A 2018 systematic review comparing PCT and C-reactive protein found PCT to have a sensitivity of 80% and a specificity of 77% in identifying septic patients. In the study, PCT outperformed CRP in diagnostic accuracy of predicting sepsis.
In a 2018 meta-analysis of randomized trials of over 4400 ICU patients with sepsis, researchers concluded that PCT led therapy resulted in lower mortality and lower antibiotic administration.
Organ rejection
Immune responses to both organ rejection and severe bacterial infection can lead to similar symptoms such as swelling and fever that can make initial diagnosis difficult. To differentiate between acute rejection of an organ transplant and bacterial infections, plasma procalcitonin levels have been proposed as a potential diagnostic tool. Typically the levels of procalcitonin in the blood remain below 0.5 ng/mL in cases of acute organ rejection, which has been stated previously to be well below the 1 μg/mL typically seen in bacterial infection.Respiratory illnesses
Given procalcitonin is a blood marker for bacterial infections, evidence shows that it is a useful tool in guiding the initiation and duration of antibiotics in patients with bacterial pneumonia and other acute respiratory infections. The use of procalcitonin guided antibiotic therapy leads to lower mortality, less antibiotic usage, decreased side effects due to antibiotics and promotes good antibiotic stewardship. The value in these protocols are evident since a high PCT level correlates with increased mortality in critically ill pneumonia patients especially those with a low score.In adults with acute respiratory infections, a 2017 systematic review found that PCT-guided therapy reduced mortality, reduced antibiotic use and led to decreased adverse drug effects across a variety of clinical settings.

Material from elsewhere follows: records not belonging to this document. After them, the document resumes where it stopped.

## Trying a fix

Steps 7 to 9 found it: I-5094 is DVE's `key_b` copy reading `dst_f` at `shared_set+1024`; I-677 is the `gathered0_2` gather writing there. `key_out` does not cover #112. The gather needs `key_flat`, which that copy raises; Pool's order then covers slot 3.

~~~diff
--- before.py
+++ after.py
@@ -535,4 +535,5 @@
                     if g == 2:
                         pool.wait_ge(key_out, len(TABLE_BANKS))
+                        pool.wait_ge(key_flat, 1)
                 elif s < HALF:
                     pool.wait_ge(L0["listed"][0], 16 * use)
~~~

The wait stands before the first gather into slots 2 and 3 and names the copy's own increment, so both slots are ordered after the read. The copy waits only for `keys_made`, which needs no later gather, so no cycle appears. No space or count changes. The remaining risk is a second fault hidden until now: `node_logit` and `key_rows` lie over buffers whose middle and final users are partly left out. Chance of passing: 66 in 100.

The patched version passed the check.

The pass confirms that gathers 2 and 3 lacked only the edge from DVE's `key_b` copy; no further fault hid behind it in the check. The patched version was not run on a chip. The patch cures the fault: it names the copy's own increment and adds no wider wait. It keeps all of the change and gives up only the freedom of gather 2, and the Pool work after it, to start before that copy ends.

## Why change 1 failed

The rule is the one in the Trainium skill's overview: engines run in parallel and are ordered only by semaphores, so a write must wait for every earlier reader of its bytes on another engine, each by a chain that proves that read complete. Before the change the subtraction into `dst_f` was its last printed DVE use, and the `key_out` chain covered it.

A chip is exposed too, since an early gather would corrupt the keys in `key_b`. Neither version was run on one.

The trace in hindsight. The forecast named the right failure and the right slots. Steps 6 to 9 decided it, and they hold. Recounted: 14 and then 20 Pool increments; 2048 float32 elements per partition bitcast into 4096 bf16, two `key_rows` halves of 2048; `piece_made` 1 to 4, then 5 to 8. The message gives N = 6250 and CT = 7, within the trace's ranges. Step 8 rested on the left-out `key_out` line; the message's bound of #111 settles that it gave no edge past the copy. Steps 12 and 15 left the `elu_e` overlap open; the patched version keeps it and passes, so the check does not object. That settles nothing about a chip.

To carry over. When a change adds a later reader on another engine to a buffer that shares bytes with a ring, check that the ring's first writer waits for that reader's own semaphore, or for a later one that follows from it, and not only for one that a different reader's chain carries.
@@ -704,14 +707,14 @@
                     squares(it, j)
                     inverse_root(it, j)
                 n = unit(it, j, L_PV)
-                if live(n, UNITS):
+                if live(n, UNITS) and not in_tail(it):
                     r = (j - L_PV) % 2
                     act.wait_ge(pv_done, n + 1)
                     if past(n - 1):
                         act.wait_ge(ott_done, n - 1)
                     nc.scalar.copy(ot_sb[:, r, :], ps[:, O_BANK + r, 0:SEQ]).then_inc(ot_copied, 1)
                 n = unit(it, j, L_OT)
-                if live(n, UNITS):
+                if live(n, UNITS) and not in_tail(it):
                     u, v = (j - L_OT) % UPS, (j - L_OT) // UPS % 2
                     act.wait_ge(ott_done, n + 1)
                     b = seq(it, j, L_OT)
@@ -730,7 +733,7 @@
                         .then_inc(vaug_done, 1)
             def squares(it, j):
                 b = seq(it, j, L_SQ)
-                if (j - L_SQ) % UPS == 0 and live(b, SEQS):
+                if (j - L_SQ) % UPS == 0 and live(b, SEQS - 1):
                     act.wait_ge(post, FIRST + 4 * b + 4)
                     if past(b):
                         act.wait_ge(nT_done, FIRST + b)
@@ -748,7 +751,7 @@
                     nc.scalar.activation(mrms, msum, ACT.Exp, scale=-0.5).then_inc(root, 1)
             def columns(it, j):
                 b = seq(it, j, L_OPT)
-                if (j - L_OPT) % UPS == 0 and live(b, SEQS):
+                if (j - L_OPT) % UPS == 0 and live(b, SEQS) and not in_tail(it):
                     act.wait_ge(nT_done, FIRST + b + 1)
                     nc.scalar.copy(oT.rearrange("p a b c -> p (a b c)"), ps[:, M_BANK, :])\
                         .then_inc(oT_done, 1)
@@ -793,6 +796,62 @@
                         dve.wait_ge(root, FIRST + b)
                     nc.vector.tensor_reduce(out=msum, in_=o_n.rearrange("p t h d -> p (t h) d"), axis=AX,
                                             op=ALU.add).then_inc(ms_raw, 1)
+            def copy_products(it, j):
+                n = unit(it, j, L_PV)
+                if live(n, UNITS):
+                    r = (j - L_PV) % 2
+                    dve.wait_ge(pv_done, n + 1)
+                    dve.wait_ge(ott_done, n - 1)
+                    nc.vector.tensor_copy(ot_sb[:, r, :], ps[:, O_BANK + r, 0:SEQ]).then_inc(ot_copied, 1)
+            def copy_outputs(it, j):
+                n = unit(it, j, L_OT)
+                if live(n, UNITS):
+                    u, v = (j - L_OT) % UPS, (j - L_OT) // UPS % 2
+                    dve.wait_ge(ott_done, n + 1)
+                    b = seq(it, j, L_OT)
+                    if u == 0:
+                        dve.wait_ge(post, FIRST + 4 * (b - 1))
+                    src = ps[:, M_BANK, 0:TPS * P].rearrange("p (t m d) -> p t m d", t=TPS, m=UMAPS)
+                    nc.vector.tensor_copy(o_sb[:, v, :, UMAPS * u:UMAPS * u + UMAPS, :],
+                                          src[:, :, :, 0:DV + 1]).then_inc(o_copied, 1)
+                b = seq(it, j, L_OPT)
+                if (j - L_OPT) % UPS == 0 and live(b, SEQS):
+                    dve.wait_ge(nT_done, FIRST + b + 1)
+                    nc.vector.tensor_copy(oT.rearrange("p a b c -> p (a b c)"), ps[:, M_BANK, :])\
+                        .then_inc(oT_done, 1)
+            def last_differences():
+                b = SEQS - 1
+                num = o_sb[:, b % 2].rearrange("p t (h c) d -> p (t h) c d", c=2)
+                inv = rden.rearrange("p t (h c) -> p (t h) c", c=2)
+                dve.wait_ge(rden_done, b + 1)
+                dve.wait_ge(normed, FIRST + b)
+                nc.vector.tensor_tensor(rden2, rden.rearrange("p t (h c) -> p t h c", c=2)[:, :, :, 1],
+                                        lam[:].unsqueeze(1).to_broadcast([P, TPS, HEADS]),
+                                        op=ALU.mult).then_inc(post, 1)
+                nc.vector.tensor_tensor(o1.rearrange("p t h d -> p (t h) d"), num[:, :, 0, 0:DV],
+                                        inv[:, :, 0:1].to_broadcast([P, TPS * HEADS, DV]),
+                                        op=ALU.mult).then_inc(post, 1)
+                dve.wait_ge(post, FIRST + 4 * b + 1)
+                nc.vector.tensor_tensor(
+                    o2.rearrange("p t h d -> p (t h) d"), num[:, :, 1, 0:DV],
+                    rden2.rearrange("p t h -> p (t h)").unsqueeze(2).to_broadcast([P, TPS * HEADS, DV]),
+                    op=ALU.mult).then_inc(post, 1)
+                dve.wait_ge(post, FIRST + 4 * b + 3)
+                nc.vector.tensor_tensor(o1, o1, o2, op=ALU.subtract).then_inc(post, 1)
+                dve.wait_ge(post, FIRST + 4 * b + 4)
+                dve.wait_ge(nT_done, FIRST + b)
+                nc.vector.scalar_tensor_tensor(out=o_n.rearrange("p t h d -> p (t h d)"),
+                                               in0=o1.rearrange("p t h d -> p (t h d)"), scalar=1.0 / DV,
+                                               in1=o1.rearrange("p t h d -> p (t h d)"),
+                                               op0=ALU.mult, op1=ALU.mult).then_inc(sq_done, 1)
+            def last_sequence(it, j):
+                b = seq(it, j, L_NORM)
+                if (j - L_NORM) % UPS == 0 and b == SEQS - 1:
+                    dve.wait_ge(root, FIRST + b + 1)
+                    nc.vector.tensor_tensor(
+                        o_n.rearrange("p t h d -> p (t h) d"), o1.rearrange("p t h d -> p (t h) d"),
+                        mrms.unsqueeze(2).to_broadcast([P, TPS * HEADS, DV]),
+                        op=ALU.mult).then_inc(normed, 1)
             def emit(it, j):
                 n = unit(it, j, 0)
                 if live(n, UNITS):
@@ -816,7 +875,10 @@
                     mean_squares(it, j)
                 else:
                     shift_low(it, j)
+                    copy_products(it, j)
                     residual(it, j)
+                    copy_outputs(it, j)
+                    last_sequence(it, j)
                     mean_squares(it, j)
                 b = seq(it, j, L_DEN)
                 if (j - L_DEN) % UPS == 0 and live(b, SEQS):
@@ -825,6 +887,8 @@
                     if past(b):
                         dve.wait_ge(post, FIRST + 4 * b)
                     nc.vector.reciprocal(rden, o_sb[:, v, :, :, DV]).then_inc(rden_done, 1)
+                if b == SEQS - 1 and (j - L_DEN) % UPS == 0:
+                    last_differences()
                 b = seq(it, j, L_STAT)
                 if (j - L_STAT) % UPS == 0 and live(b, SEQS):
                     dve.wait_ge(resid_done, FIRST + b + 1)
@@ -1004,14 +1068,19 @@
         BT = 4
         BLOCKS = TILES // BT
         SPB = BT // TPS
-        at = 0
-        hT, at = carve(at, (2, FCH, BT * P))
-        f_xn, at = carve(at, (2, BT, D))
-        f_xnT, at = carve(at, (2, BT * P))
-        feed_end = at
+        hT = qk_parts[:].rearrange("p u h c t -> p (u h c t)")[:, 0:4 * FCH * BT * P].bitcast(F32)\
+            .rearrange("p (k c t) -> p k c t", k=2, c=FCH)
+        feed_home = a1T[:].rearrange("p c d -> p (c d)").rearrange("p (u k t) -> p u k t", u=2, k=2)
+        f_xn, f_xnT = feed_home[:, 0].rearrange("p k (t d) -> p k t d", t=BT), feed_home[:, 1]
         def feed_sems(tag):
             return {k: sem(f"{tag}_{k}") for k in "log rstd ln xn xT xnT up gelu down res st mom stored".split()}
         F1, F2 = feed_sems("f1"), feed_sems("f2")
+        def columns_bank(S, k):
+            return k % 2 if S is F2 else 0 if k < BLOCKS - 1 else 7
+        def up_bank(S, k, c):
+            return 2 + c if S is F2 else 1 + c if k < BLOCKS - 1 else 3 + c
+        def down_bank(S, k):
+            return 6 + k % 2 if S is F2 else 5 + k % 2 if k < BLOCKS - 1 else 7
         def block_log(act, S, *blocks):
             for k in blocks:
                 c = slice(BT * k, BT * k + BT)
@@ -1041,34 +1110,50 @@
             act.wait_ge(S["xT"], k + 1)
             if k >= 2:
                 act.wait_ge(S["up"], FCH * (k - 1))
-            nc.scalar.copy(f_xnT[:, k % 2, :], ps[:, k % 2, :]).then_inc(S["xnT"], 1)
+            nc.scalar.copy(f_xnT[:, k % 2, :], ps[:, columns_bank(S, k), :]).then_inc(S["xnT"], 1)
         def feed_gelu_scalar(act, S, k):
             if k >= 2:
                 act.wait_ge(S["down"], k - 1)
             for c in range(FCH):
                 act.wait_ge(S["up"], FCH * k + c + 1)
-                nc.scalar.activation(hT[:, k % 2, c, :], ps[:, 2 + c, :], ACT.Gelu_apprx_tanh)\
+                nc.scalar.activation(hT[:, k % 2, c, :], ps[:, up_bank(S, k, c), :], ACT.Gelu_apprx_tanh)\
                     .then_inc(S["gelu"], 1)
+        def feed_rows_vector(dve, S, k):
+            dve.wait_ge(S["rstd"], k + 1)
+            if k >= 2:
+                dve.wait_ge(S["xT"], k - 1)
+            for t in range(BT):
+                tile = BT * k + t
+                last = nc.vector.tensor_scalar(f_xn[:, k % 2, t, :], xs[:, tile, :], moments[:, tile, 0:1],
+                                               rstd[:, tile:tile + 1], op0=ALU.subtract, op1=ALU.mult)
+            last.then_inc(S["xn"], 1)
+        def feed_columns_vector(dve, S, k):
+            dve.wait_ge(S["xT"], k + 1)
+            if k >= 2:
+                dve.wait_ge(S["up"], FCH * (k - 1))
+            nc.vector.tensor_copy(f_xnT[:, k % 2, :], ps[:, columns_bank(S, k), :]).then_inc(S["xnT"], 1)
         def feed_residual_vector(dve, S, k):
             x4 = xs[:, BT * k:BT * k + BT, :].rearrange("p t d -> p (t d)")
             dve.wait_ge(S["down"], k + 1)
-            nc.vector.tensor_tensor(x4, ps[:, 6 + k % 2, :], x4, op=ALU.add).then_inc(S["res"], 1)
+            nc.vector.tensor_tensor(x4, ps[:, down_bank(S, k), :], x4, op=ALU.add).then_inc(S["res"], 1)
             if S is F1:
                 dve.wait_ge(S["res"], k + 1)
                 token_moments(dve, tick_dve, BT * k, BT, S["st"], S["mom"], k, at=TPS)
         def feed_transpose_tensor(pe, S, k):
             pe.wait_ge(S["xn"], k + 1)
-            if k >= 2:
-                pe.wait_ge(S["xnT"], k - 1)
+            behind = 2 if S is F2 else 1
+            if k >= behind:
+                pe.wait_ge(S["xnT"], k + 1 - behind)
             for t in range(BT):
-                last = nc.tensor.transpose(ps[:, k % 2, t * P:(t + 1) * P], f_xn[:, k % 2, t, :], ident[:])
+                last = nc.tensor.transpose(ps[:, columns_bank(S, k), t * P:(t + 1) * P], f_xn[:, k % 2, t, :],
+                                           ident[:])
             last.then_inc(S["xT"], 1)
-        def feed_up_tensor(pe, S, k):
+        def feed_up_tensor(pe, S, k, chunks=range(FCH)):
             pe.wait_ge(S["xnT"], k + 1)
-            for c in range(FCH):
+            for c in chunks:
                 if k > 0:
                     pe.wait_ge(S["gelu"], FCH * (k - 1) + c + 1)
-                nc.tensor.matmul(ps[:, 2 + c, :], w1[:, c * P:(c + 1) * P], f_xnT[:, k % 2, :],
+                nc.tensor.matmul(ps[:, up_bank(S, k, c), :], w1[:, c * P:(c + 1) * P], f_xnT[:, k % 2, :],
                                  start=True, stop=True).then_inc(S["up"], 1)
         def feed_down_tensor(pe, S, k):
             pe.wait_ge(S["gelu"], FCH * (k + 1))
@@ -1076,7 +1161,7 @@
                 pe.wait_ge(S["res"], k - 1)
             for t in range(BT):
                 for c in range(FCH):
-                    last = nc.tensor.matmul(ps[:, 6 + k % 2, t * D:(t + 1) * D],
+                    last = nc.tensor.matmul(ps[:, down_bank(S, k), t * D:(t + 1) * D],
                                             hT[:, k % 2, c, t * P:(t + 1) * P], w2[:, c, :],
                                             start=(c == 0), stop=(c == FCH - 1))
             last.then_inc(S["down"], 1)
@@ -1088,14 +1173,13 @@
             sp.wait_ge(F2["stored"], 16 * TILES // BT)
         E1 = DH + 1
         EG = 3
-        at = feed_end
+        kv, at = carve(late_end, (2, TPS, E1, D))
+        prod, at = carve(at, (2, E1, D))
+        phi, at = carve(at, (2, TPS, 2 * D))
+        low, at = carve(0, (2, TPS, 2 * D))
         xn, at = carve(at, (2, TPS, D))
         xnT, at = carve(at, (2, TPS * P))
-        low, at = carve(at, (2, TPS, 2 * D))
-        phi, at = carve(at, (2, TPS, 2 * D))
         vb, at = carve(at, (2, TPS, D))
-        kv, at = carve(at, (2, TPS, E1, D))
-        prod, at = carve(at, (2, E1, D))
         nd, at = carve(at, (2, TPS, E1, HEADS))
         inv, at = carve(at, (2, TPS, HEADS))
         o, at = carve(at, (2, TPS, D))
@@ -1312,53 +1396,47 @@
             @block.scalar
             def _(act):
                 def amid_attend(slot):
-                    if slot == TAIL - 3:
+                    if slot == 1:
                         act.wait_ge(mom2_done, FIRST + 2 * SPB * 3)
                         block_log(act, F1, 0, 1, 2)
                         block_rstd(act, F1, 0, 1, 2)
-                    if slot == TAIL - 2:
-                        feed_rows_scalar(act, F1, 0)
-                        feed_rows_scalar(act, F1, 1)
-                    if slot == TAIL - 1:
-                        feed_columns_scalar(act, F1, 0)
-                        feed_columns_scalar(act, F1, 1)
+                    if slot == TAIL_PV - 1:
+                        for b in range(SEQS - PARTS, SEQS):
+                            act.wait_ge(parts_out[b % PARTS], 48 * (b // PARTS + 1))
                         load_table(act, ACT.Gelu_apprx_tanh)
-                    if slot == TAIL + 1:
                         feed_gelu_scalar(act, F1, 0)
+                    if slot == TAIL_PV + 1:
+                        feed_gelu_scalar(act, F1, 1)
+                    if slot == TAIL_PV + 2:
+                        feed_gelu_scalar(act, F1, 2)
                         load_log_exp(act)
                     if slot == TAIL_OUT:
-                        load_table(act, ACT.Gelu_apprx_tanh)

Procalcitonin-guided treatment limits antibiotic exposure with no increased mortality in patients with acute exacerbation of chronic obstructive pulmonary disease.
Using procalcitonin to guide protocol in acute asthma exacerbation led to reduction in prescriptions of antibiotics in primary care clinics, emergency departments and during hospital admission. This was apparent without an increase in ventilator days or risk of intubation. Be that acute asthma exacerbation is one condition that leads to overuse of antibiotics worldwide, researchers concluded that PCT could help curb over-prescribing.